Below shows the wait on-open of the dashboard with Tableau Desktop. This would easily be prolonged when opening from the server and busts one of the requirements for SLA.

The Pitfalls

We learned how to connect different systems to HS2; but we also learned that relying on it to feed a performance driven solution was not going to work without doing one of the following:

  1. More hardware – faster and more expensive SSAS machines would certainly help – but where is the budget for that?
  2. Compromise on the solution. Reduce the amount of data kept and displayed assuming the customer would allow that – probably not

After reading this you may be saying “well, there are many other solutions like Cognos, SAS, AtScale, that can use as a layer to prepare data for BI” and that is certainly true. However, in my humble opinion, those solutions are not retro since most companies have not had them in-house for years like your SQL Servers or Oracle databases (MS Access – don’t even go there). The point of this section wasn’t to bash older database technologies or discourage you from pulling data into them if that works for your customers’ needs; but rather to illustrate how they may solve for the short term but fail in the long run when we include the other aspects of what makes data “big.”

The Best of Both Worlds

How do we get the best of both worlds? That is the question of the day, what magical solution will allow us to get the benefits of Hadoop and power your BI while, at the same time, avoiding costly add-on tools that mimic some familiar functionality. Sticking with your current BI tool, whether that is Tableau or Qlik is the right start but you also need to identify what your overall direction is with BI and reporting within your organization. Oftentimes we jump into tools that have punch lines such as “bring Hadoop to your analysts” or “data discovery at your fingertips” and while these tools may be great at specific tasks, they ultimately fall short with BI.

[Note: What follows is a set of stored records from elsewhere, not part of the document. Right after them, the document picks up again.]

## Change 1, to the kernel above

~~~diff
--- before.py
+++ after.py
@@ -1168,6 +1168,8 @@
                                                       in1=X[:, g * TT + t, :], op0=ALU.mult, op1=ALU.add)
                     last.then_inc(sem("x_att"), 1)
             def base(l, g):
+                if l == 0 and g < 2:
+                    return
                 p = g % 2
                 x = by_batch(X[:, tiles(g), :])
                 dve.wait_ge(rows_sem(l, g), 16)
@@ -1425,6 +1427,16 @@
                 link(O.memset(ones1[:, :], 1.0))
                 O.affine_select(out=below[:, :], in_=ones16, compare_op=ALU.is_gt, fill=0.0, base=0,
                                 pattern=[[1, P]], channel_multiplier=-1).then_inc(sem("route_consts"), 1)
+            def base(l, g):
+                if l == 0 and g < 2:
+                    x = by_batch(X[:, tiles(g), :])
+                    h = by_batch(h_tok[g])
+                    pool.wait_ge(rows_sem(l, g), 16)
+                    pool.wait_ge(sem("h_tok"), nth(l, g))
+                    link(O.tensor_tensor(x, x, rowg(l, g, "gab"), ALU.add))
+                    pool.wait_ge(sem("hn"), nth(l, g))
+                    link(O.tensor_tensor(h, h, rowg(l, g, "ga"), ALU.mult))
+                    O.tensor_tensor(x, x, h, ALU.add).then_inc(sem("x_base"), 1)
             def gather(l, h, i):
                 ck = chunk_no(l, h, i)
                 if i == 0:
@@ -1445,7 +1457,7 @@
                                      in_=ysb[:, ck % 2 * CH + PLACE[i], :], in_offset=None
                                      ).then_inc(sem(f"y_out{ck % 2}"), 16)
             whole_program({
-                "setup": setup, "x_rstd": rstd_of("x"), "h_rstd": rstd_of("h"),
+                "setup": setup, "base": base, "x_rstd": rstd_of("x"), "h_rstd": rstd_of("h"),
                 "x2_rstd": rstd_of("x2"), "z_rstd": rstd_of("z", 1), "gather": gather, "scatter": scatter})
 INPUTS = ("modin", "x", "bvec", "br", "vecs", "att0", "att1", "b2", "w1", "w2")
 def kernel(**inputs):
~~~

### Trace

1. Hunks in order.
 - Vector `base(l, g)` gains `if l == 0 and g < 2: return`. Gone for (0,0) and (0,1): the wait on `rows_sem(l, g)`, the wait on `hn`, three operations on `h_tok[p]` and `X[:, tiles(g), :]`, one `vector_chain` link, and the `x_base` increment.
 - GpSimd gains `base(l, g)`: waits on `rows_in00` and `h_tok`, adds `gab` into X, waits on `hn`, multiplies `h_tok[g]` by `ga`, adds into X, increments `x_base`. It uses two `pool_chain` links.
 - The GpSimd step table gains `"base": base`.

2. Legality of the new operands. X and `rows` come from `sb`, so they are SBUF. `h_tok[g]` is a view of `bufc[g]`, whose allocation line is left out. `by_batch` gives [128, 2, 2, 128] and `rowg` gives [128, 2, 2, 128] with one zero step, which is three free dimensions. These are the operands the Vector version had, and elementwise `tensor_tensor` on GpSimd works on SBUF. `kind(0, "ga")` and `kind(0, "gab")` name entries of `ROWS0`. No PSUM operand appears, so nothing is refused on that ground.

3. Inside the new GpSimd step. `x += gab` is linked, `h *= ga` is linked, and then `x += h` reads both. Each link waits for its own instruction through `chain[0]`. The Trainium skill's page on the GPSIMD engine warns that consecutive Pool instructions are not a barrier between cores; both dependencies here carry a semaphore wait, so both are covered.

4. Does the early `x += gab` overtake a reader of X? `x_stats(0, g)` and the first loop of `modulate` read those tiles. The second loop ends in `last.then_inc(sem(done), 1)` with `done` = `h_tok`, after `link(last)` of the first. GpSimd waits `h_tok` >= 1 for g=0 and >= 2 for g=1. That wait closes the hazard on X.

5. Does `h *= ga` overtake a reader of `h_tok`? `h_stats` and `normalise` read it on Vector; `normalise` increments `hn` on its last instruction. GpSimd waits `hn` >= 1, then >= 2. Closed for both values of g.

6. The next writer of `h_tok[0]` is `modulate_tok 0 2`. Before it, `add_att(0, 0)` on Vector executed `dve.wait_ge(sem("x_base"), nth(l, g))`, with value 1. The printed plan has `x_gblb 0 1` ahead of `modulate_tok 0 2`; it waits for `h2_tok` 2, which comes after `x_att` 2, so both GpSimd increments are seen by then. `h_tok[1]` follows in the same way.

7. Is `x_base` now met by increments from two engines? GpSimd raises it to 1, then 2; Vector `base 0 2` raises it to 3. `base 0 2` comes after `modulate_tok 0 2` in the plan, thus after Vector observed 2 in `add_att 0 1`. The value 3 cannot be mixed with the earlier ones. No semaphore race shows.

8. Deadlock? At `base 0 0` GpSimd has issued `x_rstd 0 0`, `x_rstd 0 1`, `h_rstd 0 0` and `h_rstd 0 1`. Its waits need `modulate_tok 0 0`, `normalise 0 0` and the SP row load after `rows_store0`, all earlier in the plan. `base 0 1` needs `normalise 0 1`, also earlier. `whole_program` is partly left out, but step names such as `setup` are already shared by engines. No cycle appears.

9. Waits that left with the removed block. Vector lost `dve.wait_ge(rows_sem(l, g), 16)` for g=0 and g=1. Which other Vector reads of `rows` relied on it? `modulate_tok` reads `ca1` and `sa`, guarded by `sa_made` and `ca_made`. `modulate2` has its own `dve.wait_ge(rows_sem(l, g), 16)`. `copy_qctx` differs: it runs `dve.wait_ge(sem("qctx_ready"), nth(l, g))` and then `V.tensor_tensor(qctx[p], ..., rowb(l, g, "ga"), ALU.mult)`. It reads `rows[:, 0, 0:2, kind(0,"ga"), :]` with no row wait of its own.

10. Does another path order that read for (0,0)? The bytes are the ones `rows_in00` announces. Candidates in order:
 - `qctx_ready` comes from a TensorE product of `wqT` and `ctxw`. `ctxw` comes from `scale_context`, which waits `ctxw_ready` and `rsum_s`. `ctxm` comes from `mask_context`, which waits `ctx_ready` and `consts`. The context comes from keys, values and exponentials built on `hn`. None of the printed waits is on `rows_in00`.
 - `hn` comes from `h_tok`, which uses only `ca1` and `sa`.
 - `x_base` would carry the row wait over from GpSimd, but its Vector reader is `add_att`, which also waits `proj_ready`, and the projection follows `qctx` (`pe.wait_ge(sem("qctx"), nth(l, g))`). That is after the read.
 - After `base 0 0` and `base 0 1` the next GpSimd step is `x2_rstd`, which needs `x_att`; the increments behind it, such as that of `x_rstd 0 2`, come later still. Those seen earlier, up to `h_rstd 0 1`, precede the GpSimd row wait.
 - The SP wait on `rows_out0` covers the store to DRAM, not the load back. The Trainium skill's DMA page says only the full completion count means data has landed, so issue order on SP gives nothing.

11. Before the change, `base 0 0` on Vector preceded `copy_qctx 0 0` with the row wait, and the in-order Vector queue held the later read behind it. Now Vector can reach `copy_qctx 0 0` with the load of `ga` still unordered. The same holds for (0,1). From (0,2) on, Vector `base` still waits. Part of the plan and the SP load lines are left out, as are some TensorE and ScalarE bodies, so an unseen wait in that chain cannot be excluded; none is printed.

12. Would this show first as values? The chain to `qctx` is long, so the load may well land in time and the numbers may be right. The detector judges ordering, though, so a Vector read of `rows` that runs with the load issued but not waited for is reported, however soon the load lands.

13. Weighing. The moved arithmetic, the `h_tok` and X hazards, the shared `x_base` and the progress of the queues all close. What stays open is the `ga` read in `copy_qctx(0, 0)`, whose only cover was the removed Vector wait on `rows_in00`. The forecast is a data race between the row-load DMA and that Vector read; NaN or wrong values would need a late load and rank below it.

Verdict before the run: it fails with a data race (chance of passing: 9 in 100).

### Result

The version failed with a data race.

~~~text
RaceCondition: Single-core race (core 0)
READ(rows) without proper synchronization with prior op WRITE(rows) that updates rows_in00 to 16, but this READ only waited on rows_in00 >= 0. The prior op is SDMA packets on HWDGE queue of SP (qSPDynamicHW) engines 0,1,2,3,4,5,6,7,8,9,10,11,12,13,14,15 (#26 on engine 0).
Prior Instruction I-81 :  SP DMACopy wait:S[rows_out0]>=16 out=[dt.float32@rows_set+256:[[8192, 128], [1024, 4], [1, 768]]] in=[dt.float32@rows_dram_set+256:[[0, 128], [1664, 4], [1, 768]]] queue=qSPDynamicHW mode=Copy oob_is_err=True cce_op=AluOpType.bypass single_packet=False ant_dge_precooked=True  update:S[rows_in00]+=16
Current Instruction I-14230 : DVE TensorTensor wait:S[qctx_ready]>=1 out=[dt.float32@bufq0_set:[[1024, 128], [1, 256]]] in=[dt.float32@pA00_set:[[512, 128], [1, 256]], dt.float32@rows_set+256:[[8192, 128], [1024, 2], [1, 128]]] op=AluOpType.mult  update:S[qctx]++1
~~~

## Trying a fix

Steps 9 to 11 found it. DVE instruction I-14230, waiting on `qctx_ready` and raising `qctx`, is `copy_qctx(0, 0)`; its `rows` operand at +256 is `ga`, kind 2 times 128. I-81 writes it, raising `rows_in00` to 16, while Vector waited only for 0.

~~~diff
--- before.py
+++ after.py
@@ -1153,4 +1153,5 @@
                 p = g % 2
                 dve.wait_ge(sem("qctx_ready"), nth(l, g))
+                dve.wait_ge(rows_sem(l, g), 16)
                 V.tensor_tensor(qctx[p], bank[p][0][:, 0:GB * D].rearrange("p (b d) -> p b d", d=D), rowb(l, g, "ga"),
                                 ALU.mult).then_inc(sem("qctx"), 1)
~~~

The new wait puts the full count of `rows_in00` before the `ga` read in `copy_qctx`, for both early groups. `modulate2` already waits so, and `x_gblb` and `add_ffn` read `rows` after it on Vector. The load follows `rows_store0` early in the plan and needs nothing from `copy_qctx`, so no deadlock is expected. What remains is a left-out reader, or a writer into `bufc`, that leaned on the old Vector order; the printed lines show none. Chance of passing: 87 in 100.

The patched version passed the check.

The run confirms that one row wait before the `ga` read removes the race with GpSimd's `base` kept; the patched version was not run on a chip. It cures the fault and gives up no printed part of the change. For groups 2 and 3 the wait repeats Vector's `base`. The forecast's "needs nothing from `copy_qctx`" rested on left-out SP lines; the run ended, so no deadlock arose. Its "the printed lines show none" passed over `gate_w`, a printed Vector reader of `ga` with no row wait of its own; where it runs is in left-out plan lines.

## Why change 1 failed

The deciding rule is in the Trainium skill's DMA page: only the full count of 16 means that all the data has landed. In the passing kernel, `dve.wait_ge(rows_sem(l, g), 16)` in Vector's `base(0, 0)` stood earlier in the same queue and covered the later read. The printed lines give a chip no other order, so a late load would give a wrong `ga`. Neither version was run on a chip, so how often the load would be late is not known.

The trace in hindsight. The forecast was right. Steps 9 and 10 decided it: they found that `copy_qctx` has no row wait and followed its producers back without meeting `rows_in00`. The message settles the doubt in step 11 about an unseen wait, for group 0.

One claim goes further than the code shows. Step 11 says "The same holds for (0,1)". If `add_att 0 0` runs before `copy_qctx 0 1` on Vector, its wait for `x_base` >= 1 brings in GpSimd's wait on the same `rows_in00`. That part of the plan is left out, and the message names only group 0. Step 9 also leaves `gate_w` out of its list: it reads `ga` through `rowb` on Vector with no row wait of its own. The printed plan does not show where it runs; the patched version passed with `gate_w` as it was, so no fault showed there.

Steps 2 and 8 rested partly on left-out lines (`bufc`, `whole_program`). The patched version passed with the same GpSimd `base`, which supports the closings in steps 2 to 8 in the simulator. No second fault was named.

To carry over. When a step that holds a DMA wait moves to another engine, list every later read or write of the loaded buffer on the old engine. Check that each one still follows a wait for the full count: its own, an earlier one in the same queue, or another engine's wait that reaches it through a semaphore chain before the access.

Keeping in mind there may never be a “catch-all” solution, and why would there be – this is Hadoop and it’s an ecosystem, let’s break it down by some BI needs…

Power User Pandemonium

A situation derived from personal experiences, having an abnormal amount of power users who have decent-to-good skills in SQL and databases and who really just want to get the data and manipulate it for their own reports. This BI nightmare, or dream depending on how you look at it, often includes many ad-hoc queries tapping your source system and the use of easily accessible analyst tools like Microsoft Excel and Access to pull data in and do what is needed with it.

Report Stores

Having a bunch of reports that are maintained by a development team and utilized by analysts but are relatively trivial when inspected independently. We all have instances of this, these “quick-hit” reports that were spun up to answer 20-30 users constant inquiries and they never went away.

Dashboards

The traditional dashboard requests that serve to answer many questions from executive levels and onward (depending on your organization). Dashboard development is the best part of BI, in my opinion, because it encompasses all the challenges associate with BI (learning the business, data, and dashboarding tool use).

What’s the Answer?

Easy…There isn’t one answer to handle it all as I eluded to in the previous sections. But if you approach your BI challenges knowing that you are starting down the right path because you are coming in with an open mind to the different technologies and combinations of them that will help you when solutioning. For example, one of my favorite approaches to solving the BI needs we listed above (realizing there are more than those three) is using this stack:

  • Core Hadoop

Hive + Spark for batch processes and heavy lifting with HDFS, YARN, Zookeeper

  • Impala

Deployed to adhoc users and analysts who know their way around various SQL languages and won’t have the patience, or need, for Hive. Impala is a big win for organizations jumping into Hadoop that have a lot of power user’s b/c it provides a happy medium between big data and what they’re [your advanced users] are used to working with.

  • Jethro

This is my SLA-saver. Impala works great and can be used for a lot of quick reports or outputs that a few users rely on but it can easily fall short when it comes to speed and tight SLAs. If you are presented with a strict SLA such as reports respond in <10 seconds or filters need to be near-instance on change -Jethro is the answer. With access to HDFS and the usage of the new manager tool (Jethro 3.0), data can easily be imported and queried with many of the common BI tools; Basically, any tool that can make ODBC connections can utilize the data within Jethro making it very powerful.

  • Hue

Replaces a lot of user’s need for some tool similar to Microsoft’s SQL Management Studio and visualizes the abilities of Hadoop. I find Hue is a great way to help new users to the Hadoop world understand the basic principles of it while still getting their data, i.e., they can browse HDFS, use the import table wizard, etc.

  • Sentry

Provides role level security for your stack for Hive, Impala, and Jethro. This is a must when you are going to have advanced users playing around via Impala because it shares the Hive metastore and you’ll want to restrict your users so they don’t accidently drop or start creating duplicate items.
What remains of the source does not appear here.